That varies with the powder. Stick powders can compact a lot, but true sphericals, like H380, change very little as they tend to roll into minimum bulk automatically. This is why sphercial propellants meter more consistently in any measure.
That bulk density changes with powder lots is nothing new. It's the reason weight rather than volume is the standard manual load data, Lee's VMD's notwithstanding. Weight can err due to water content by around 3% equivalent powder charge variance, but volume, as you've seen, can vary by three times that, so it's a less reliable starting point than weight.
Transportation subjects powder to vibration. The late Dan Hackett reported having a load that worked fine when he loaded it at home, but that caused sticky bolt lift when he loaded it at the range. It needed that transport vibration on the way from home to the range to pack it enough to slow its flame front propagation enough to produce a safe pressure.

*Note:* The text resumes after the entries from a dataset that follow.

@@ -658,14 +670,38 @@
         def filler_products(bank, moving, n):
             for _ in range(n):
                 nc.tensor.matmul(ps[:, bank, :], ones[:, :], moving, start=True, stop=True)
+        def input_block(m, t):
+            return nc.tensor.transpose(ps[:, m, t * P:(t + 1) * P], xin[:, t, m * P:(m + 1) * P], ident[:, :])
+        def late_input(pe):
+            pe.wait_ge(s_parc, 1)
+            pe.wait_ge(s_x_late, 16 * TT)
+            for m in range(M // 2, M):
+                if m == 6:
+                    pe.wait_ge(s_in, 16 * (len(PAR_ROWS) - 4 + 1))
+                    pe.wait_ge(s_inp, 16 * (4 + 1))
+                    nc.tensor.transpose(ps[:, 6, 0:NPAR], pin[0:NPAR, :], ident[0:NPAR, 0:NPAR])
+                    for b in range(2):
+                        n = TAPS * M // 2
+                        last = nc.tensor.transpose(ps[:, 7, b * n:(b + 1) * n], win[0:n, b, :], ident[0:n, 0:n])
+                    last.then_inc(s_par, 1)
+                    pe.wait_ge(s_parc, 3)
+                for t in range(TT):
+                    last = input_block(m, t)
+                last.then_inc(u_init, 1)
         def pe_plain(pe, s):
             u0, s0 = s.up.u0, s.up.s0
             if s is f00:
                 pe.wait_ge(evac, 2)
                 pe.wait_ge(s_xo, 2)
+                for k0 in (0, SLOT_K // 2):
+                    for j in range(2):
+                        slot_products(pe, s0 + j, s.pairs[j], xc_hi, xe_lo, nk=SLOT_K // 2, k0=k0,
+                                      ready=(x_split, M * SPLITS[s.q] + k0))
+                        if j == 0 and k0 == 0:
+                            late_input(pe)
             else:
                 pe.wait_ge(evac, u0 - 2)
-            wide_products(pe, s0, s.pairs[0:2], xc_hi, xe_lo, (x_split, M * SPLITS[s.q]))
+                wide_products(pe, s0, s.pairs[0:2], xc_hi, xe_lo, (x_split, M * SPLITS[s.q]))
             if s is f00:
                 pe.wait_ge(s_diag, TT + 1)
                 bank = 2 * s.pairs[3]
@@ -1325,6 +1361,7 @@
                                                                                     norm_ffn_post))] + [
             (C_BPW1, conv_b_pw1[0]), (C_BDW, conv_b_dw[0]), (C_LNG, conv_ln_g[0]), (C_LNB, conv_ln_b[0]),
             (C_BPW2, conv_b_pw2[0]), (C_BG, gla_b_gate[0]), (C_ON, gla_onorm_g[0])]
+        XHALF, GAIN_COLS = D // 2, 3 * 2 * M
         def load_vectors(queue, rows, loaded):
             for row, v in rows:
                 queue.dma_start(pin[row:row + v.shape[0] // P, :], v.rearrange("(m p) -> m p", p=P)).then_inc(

The good news is that packing does slow burn rate, so the error isn't 100% equivalent to the weight difference. But now you know why the standard advice with a new lot of powder is to drop your charge weight 10% and load a round at that 90% of charge weight, then one at 92%, 94%, 96%, 98% and back to 100%. One round at each level is enough to you see any really obvious pressure signs, so this is only 6 rounds altogether to stay safe. Well worth it.
A chronograph is also useful. Keep aside a few rounds with the old powder lot and compare their average velocity with what the new lot under the same conditions and tune the new lot to get to the same velocity. That's almost always safe because the powders, despite being different lots, have the same characteristic curve shapes. It is unsafe to try matching velocities with different types of powder. It is unsafe to use past measurements to compare if they were shot under different conditions. That's why you keep a little of the old powder around.
You may find (50-50 chance) that your new lot is slower and lower pressure. You can still safely work up to a matching velocity with it under those matching conditions. Again, it just won't fly with a different powder type than your original type. I would also not trust it if I knew the powder formulation had changed, as was announced a couple of years ago with Accurate Nitro 100.